Shear wave velocity has numerous applications in geomechanical, petrophysical and geophysical studies of hydrocarbon reserves. However, data related to shear wave velocity isn’t available for all wells, especially old wells and it is very important to estimate this parameter using other well logging. Hence, lots of methods have been developed to estimate these data using other available information of reservoir. In this study, after processing and removing inappropriate petrophysical data, we estimated petrophysical properties affecting shear wave velocity of the reservoir and statistical methods were used to establish relationship between effective petrophysical properties and shear wave velocity.

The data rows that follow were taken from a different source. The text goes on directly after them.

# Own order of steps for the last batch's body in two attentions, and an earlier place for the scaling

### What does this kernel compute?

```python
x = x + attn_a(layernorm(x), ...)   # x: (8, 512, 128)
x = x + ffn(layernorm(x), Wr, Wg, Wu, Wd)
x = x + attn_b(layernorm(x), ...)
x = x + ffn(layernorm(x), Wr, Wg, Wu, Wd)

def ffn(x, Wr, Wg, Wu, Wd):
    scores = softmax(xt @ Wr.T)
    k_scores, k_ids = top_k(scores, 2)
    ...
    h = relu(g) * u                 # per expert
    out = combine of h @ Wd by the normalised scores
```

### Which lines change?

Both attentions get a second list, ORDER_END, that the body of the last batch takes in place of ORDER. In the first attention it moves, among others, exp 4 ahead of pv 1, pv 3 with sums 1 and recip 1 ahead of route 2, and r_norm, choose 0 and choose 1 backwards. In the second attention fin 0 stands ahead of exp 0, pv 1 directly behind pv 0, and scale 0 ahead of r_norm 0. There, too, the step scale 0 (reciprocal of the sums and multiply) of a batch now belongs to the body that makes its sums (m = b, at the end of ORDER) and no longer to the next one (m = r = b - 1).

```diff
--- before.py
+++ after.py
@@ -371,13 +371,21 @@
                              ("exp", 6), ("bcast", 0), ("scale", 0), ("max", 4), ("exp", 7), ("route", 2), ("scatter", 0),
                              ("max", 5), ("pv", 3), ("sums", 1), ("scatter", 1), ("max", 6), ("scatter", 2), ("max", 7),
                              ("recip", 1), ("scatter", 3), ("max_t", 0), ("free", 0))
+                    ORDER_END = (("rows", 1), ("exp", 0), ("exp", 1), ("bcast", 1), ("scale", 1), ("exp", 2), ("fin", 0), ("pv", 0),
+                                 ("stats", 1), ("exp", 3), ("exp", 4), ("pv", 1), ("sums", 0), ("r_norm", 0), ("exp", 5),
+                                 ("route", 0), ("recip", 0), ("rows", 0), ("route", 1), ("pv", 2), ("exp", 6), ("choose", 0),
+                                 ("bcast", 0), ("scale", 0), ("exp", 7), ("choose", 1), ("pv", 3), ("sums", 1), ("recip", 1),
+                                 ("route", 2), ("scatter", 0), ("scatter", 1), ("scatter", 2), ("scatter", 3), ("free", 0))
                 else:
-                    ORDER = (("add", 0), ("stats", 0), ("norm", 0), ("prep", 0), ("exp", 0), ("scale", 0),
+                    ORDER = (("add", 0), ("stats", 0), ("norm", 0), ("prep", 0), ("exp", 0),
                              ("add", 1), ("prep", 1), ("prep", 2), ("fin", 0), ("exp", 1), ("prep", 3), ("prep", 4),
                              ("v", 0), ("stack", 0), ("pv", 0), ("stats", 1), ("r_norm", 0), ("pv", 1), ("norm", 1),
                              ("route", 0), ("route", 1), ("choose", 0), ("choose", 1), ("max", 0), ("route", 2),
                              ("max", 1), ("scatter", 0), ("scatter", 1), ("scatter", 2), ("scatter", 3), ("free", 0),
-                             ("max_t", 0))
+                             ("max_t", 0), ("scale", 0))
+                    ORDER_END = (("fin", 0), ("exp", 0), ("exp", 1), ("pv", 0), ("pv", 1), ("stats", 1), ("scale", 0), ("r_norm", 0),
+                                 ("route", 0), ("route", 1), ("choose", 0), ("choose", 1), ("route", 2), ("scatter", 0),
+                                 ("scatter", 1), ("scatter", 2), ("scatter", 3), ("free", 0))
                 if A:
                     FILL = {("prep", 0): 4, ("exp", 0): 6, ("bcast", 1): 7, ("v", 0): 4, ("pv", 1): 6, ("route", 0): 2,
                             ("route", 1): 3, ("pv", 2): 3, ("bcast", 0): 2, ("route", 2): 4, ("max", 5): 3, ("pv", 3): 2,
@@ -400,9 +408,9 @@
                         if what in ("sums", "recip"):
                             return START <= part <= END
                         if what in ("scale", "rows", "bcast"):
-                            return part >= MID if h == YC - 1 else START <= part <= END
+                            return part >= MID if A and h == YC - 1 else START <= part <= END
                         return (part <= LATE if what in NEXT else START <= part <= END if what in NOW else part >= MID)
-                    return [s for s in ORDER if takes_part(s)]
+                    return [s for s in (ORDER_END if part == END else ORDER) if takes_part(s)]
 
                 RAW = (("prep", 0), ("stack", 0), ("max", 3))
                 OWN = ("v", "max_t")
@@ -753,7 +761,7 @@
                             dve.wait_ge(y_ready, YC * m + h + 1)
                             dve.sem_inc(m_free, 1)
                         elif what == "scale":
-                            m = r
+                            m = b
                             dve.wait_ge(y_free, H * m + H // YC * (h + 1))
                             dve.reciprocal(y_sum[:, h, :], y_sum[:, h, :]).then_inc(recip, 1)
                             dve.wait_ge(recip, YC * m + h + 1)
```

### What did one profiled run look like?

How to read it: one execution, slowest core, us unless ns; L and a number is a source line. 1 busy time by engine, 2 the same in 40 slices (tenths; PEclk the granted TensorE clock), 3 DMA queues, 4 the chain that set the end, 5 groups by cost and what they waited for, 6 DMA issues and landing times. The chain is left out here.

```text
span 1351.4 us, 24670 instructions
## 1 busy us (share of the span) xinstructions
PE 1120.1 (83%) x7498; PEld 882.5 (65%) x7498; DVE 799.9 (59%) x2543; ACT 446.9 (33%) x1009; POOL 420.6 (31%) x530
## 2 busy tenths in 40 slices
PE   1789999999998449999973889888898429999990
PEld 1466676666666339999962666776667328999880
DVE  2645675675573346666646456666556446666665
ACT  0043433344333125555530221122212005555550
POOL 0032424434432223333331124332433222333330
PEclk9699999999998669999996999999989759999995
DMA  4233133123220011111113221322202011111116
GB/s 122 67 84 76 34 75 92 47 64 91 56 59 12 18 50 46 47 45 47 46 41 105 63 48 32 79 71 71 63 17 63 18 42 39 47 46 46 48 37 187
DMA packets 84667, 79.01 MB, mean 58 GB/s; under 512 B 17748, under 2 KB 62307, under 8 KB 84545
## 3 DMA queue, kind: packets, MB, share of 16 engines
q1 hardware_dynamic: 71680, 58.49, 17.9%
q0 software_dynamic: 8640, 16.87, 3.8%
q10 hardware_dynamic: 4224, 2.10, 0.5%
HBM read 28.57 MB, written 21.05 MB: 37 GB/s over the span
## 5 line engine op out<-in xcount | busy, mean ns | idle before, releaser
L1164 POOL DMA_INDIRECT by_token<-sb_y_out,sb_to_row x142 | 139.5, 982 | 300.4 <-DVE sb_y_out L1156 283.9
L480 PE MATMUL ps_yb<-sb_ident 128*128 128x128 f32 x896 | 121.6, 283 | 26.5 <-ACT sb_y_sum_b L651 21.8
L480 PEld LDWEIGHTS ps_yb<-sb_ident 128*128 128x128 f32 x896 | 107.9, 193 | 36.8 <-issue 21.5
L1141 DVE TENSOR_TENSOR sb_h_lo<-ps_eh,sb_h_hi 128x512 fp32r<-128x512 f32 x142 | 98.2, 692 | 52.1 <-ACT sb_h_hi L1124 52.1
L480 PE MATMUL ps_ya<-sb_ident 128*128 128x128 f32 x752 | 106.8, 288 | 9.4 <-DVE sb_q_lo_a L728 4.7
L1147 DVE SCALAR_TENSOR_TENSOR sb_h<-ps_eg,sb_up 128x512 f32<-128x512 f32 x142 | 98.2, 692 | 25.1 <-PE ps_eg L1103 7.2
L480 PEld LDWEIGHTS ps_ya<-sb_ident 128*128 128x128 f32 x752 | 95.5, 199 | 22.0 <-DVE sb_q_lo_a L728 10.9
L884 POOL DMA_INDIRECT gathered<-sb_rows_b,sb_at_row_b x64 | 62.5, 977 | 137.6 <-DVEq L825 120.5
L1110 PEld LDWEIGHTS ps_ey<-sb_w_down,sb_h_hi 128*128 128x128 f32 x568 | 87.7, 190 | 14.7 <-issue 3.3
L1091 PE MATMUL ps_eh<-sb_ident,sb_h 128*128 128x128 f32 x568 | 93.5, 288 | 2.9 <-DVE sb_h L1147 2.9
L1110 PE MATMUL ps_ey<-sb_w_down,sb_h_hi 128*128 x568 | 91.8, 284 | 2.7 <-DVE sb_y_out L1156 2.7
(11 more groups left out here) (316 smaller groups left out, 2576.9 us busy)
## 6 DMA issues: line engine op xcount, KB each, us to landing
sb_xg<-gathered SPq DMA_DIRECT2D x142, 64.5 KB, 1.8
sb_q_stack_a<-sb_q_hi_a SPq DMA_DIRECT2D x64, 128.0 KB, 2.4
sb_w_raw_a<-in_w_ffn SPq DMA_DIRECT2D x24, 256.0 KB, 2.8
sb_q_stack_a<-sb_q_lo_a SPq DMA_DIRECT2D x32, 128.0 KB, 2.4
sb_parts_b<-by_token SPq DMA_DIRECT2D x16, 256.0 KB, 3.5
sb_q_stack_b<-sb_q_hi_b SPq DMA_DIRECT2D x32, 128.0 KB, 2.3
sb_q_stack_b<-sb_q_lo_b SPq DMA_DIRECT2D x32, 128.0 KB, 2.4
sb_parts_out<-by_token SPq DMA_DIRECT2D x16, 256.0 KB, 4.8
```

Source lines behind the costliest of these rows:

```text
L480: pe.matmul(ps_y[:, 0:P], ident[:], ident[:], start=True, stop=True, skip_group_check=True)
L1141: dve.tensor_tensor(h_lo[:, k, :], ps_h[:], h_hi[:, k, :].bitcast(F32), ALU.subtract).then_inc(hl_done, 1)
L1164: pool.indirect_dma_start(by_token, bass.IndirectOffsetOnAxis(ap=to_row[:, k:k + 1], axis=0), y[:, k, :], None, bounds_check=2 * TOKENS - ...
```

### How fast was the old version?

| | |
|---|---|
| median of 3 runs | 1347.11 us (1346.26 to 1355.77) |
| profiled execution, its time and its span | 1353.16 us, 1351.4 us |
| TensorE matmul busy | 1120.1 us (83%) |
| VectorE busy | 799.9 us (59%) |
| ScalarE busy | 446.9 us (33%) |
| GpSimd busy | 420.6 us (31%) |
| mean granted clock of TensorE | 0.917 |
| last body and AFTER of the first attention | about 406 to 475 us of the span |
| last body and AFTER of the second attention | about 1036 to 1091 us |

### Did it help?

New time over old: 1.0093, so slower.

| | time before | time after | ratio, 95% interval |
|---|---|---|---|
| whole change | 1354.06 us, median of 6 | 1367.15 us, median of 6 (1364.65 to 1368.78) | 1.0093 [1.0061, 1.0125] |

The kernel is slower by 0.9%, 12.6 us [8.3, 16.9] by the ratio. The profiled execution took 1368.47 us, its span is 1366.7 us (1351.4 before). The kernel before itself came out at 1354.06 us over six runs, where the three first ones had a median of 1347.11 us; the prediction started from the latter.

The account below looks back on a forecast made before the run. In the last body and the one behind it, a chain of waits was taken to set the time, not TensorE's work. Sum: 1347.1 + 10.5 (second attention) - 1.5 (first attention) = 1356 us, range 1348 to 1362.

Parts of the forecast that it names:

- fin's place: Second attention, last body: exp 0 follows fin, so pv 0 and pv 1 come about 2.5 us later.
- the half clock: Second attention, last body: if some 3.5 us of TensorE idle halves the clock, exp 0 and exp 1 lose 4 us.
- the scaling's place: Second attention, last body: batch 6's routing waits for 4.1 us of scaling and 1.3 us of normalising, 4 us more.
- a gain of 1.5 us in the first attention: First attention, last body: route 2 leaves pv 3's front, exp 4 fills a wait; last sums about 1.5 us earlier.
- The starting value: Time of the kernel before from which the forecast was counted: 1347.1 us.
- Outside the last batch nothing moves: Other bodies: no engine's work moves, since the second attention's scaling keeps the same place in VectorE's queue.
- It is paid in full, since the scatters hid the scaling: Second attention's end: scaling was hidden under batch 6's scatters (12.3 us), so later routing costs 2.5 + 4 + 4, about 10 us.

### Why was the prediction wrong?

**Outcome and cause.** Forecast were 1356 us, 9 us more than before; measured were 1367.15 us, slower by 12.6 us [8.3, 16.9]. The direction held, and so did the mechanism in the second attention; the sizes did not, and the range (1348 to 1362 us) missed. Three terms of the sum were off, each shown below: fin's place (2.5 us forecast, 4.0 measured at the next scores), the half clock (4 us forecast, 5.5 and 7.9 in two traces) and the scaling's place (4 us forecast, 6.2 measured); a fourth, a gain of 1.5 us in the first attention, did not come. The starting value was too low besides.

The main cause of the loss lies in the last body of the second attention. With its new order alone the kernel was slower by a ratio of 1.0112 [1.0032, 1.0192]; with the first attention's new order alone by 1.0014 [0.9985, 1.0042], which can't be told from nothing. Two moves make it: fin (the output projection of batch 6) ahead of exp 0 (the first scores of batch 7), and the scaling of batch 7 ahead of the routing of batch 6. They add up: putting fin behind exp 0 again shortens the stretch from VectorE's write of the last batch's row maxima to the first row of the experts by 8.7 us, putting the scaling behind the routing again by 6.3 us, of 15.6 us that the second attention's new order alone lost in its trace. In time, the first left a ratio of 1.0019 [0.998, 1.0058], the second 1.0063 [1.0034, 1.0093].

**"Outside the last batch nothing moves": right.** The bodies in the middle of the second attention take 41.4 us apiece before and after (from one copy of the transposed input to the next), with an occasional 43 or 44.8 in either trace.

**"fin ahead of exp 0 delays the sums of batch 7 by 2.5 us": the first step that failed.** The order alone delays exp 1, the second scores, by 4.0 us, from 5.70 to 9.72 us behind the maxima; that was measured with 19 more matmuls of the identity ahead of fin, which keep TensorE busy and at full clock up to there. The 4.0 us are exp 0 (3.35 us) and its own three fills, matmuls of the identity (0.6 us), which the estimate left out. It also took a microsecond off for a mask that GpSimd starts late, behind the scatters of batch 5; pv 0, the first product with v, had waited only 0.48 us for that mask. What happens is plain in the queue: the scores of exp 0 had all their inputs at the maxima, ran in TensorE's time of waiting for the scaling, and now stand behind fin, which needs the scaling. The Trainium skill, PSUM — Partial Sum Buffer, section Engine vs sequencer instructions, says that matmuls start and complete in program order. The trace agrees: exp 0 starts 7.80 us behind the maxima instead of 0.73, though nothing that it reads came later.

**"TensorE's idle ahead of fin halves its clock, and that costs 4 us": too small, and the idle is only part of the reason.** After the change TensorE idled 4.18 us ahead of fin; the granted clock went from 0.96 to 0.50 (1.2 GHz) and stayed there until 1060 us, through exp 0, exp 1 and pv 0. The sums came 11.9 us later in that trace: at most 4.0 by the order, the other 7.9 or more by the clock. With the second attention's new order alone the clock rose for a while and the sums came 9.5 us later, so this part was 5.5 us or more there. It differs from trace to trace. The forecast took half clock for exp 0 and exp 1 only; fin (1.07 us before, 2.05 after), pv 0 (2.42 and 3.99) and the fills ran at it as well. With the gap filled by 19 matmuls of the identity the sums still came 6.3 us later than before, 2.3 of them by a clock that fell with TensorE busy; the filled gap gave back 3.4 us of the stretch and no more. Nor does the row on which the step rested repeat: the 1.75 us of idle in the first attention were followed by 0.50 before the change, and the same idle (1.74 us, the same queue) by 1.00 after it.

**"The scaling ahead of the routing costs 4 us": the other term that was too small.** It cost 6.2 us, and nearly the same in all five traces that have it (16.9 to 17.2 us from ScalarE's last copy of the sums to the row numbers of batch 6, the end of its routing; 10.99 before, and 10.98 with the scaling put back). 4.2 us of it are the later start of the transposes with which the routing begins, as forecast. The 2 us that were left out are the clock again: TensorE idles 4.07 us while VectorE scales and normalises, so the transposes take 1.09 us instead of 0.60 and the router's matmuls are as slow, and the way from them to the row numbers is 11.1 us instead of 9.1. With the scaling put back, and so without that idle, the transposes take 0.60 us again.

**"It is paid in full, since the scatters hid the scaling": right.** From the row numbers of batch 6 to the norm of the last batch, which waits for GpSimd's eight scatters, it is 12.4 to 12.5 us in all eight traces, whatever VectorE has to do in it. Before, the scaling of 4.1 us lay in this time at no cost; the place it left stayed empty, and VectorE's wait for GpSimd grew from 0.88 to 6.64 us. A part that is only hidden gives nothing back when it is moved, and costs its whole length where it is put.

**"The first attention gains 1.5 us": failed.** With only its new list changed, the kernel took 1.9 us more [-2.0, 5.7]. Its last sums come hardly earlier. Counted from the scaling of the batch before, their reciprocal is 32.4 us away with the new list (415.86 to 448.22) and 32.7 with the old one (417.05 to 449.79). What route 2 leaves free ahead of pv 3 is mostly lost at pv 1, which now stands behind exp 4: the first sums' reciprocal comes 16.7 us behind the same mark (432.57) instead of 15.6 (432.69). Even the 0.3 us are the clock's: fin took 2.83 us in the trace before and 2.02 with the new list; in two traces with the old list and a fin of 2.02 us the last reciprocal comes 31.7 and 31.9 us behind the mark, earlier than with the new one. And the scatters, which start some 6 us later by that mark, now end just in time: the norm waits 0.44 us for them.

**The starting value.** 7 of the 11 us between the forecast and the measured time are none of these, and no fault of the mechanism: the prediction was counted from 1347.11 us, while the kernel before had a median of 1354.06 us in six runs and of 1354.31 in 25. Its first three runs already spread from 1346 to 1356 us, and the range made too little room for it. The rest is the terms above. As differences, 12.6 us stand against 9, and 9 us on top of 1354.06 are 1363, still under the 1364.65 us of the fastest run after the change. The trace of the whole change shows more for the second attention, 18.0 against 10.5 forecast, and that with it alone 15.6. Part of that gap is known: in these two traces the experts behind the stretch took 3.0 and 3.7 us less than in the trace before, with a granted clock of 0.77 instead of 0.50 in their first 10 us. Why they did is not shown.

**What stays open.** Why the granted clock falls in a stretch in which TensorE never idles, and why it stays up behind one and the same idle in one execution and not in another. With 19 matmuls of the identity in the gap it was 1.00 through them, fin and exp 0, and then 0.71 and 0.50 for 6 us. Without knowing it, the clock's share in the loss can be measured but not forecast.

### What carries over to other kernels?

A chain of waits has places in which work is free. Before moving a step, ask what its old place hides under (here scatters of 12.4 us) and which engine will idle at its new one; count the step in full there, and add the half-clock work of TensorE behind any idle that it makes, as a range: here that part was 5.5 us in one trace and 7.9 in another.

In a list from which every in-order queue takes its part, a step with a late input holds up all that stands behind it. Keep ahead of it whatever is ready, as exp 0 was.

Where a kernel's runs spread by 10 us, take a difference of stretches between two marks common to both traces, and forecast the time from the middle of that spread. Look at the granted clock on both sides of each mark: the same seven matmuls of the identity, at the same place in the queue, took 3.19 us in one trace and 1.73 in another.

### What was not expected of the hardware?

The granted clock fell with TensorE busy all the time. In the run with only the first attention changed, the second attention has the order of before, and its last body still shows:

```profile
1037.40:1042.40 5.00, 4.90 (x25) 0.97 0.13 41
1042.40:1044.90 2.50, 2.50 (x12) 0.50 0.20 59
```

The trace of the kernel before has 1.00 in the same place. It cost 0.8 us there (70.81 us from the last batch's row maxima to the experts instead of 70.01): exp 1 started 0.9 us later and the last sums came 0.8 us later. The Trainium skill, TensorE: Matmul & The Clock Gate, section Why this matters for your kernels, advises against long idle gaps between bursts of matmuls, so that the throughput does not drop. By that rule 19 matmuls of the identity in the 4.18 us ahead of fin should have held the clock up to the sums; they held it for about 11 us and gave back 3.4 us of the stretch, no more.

To predict (VS), first we used empirical relationships and then multivariate regression methods and neural networks were used. Multiple regression method is a powerful method that uses correlation between available information and desired parameter. Using this method, we can identify parameters affecting estimation of shear wave velocity. Neural networks can also be trained quickly and present a stable model for predicting shear wave velocity. For this reason, this method is known as “dynamic regression” compared with multiple regression. Neural network used in this study is not like a black box because we have used the results of multiple regression that can easily modify prediction of shear wave velocity through appropriate combination of data. The same information that was intended for multiple regression was used as input in neural networks, and shear wave velocity was obtained using compressional wave velocity and well logging data (neutron, density, gamma and deep resistivity) in carbonate rocks. The results show that methods applied in this carbonate reservoir was successful, so that shear wave velocity was predicted with about 92 and 95 percents of correlation coefficient in multiple regression and neural network method, respectively. Therefore, we propose using these methods to estimate shear wave velocity in wells without this parameter.

Conflicts of Interest

The authors declare no conflicts of interest.

Cite this paper

Akhundi, H. , Ghafoori, M. and Lashkaripour, G. (2014) Prediction of Shear Wave Velocity Using Artificial Neural Network Technique, Multiple Regression and Petrophysical Data: A Case Study in Asmari Reservoir (SW Iran). Open Journal of Geology, 4, 303-313. doi: 10.4236/ojg.2014.47023.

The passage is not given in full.